Interpretive Summary: Since 1995 in the US there have been numerous outbreaks of foodborne illness due to consumption of raw alfalfa and other types of sprouts contaminated with the human bacterial pathogens Salmonella and Escherichia coli O157:H7. The first US outbreak due to consumption of contaminated mung bean sprouts occurred in California in April 2000. The sprouts were contaminated with Salmonella. The primary source of contamination for almost all sprout-related outbreaks is the seed used for sprouting. Thus, effective means of sanitizing mung bean and other sprouting seed before germination and growth are needed. In this study we determined the effectiveness of chlorine treatments with or without adjusting the sanitizer solutions to a neutral pH for eliminating Salmonella and E. coli O157:H7 from laboratory-inoculated seed. Results indicated that chlorine treatment drastically reduces, but does not eliminate, the pathogens from the seed. The most effective treatment was the use of very high levels of chlorine (16,000 ppm) employed at a neutral pH. This treatment reduced the bacterial population by approximately 99.99 to 99.999%. Treatment with a lower concentration (1,800 ppm) was almost as effective. Treating seed with the highest level of chlorine did not adversly affect the germination of the seed. In conclusion, treatment of mung bean seed with very high levels of chlorine before sprouting will help to ensure the microbial safety of the mung bean sprouts.

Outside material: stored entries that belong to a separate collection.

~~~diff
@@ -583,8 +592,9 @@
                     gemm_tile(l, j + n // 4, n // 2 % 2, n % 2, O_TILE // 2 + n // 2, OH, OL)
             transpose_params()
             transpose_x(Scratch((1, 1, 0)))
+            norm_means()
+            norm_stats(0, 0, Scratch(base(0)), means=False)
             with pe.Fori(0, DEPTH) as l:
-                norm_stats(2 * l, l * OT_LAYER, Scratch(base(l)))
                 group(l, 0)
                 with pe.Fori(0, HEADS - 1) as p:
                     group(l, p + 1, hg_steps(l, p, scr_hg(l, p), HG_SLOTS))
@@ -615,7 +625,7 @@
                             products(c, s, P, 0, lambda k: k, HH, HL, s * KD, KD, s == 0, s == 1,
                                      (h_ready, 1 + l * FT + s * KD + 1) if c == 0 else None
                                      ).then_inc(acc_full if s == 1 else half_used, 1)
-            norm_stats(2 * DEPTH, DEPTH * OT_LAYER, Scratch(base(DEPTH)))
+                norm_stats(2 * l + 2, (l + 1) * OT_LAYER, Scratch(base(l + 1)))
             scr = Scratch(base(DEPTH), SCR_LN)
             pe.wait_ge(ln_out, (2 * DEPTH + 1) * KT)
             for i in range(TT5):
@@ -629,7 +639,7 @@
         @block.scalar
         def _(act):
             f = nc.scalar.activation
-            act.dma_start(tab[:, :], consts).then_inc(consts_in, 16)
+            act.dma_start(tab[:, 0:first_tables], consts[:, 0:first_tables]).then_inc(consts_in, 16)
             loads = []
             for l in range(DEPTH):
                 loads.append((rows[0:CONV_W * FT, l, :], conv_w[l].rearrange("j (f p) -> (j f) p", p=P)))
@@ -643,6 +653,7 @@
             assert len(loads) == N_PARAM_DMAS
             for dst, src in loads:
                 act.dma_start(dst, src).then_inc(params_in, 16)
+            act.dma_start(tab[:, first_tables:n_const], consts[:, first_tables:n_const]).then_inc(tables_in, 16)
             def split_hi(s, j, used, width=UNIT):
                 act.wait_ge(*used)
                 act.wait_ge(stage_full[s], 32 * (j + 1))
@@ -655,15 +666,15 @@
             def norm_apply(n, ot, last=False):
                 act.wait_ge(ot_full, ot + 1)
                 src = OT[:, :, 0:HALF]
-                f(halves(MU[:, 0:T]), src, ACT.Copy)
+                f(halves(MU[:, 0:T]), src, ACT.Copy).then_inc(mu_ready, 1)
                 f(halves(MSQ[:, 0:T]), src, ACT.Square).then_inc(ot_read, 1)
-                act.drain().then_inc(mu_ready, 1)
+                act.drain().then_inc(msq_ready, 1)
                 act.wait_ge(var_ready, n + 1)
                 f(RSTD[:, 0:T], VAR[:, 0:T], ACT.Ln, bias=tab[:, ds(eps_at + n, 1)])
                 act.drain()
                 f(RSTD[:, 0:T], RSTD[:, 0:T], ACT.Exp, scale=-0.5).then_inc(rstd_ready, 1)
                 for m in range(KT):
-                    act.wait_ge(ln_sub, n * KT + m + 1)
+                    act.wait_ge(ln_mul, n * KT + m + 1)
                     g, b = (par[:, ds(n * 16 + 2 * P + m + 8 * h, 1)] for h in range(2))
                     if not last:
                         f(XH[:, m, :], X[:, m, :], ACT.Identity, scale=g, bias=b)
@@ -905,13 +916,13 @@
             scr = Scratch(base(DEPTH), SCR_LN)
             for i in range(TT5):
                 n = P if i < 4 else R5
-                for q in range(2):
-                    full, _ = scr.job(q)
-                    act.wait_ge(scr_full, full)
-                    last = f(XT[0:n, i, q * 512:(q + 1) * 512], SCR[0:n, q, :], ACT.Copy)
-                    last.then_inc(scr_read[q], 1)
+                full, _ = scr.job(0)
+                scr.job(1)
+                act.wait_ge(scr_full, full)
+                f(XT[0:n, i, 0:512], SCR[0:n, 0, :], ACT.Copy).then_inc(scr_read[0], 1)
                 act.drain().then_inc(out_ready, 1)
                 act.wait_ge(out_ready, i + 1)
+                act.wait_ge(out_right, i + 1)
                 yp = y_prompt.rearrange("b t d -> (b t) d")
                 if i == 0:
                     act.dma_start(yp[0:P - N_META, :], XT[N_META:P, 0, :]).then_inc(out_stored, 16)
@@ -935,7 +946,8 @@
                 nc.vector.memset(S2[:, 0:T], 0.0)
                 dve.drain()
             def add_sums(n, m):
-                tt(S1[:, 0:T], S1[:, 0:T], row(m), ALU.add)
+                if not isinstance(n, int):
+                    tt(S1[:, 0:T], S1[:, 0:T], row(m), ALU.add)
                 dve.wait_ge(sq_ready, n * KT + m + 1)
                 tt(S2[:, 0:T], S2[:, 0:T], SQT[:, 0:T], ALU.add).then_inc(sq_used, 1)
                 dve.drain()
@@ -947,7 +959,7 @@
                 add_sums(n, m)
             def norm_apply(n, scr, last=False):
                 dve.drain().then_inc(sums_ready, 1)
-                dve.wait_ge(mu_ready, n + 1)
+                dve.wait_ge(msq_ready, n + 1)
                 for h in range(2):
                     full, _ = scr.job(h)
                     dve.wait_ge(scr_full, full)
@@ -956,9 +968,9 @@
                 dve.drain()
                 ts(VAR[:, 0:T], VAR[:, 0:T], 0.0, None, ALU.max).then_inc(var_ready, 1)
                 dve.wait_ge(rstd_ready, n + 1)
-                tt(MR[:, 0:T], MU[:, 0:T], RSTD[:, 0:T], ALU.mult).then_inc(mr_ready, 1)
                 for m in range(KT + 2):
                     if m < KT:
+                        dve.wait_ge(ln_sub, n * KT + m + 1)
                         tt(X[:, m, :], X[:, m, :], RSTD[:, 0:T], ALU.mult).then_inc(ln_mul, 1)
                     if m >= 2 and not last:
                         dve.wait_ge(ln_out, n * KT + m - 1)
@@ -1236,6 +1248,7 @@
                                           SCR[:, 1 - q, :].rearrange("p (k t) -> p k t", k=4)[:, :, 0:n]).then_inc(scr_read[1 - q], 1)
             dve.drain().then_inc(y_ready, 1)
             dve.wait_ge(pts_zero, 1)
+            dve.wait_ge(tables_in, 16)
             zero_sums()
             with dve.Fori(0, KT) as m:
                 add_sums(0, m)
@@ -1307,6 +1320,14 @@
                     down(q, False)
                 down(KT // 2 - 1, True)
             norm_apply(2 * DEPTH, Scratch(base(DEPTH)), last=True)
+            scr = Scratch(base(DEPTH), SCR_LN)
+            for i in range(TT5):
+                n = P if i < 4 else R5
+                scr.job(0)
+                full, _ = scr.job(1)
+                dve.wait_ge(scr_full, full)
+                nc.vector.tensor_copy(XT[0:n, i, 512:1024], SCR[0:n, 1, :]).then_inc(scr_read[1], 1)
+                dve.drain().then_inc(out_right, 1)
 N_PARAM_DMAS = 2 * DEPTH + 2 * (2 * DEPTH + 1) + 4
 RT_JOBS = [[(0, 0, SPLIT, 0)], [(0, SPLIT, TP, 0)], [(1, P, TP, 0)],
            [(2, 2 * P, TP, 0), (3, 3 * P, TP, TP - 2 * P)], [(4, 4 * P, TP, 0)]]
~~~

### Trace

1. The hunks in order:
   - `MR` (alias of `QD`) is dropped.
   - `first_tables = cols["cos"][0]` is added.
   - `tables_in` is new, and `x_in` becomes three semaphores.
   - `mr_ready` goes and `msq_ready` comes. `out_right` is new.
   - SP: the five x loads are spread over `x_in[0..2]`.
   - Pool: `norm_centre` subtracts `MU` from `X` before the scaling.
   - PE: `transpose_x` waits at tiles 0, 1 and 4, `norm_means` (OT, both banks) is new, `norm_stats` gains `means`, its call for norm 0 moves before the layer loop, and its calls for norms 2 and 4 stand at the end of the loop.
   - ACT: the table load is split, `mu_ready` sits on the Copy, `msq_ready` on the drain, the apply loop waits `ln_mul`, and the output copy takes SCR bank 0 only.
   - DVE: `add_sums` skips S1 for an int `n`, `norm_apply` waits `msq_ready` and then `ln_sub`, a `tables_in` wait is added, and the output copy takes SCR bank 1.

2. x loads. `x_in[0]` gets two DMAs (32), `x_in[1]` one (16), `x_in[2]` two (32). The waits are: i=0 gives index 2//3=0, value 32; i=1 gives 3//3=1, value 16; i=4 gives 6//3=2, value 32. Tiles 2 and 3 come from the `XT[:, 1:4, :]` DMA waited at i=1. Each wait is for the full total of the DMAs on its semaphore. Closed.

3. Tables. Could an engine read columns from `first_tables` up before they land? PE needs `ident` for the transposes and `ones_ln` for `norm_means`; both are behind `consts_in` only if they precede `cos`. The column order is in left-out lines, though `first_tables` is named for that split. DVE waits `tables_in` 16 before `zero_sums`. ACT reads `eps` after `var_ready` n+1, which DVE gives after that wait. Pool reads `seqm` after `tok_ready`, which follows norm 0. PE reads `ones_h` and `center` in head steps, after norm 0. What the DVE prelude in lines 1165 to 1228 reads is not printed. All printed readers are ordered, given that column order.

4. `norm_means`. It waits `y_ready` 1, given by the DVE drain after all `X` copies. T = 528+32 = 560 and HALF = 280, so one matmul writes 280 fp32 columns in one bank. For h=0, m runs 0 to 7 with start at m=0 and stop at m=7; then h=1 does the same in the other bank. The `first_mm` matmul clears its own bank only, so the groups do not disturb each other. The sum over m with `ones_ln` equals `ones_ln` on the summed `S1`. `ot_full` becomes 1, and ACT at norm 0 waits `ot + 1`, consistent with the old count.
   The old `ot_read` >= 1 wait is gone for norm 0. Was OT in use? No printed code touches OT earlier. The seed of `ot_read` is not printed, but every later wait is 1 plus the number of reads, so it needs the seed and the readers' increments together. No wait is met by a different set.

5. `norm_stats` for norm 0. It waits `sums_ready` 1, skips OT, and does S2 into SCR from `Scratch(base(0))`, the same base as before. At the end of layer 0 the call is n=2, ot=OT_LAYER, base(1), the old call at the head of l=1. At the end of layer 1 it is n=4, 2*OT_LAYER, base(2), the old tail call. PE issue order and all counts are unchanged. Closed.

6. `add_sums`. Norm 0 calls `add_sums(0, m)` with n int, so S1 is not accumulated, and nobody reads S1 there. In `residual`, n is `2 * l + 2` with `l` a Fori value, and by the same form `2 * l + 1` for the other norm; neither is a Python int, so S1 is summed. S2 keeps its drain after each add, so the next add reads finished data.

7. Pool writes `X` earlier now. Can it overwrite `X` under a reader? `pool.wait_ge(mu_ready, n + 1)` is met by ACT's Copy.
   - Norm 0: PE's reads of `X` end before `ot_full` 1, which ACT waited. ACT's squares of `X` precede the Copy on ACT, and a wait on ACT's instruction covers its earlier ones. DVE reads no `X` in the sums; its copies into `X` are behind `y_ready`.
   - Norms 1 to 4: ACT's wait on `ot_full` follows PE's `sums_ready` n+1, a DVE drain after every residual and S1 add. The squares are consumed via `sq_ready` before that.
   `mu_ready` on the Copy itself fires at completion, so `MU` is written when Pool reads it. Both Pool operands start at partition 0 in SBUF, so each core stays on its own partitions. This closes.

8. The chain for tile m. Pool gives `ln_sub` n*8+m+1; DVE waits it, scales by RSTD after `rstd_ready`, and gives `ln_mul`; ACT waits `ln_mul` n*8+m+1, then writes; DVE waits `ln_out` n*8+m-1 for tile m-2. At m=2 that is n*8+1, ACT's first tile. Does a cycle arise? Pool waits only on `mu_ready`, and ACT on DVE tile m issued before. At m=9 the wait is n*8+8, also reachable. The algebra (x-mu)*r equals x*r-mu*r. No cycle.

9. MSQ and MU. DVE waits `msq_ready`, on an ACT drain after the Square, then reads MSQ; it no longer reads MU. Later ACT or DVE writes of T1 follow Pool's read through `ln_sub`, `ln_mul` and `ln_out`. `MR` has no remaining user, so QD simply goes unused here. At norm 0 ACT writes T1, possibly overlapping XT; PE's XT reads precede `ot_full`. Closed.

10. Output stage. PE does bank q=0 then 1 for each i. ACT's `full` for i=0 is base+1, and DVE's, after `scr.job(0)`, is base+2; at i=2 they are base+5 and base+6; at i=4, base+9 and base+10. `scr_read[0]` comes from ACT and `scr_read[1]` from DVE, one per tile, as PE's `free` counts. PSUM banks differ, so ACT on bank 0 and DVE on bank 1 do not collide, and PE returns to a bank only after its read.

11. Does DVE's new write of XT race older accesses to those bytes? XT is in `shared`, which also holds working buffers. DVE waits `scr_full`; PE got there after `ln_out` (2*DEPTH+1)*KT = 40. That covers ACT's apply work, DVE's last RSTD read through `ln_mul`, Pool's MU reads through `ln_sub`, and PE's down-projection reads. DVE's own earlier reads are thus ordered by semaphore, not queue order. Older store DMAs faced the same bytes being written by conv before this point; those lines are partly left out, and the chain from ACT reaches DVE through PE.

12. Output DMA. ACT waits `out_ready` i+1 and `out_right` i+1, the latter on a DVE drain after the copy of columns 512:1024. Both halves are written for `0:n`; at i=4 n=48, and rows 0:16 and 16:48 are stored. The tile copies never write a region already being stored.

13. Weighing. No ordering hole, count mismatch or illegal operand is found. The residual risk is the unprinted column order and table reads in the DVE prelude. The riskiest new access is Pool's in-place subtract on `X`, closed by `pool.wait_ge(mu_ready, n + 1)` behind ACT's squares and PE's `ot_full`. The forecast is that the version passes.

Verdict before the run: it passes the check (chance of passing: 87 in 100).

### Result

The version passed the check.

Technical Abstract: The first US outbreak of foodborne illness due to consumption of contaminated raw mung bean sprouts occurred in the spring of 2000 and was due to contamination with Salmonella enteritidis. In this study we wished to determine if treatment of laboratory-inoculated mung bean seed with chlorine provided by Ca(OCl)2 would eliminate the bacterial pathogens. Treatments (5, 10 and 15 min in duration) with buffered (to pH 6.8) or unbuffered (prepared in sterile tap water) solutions containing 1,800 to 18,000 ppm free chlorine were compared. In order to mimic common commercial practices, seed was rinsed before and after treatment using sterile tap water. For seed inoculated with a cocktail of strains of E. coli O157:H7, the presence of buffer and longer treatment times (10 to 15 min) resulted in greater log reductions with the maximum log reduction (3.8 log CFU/g) obtained by treating seed for 15 min with 3% (w/v) Ca(OCl)2 in buffer (16,000 ppm free chlorine) in combination with the rinses. A reduction of 3.2 log CFU/g occurred after a 15 min treatment with 0.3% (w/v) Ca(OCl)2 in buffer (1,800 ppm free chlorine). For seed inoculated with a Salmonella cocktail, the greatest reduction (5.02 log CFU/g) was also obtained with a 15 min treatment with 3% Ca(OCl)2 in buffer (16,000 ppm free chlorine) in combination with the rinses. Treatment for 15 min with unbuffered 3% or buffered 0.3% Ca(OCl)2 (18,000 ppm free chlorine and 1,800 ppm free chlorine) resulted in reductions of 4.23 and 3.80 log CFU/g, respectively. Even though the chlorine treatment in combination with the seed rinses appeared to be effective in significantly reducing the populations of the two human pathogens, none of the treatments led to their complete elimination from laboratory-inoculated seed.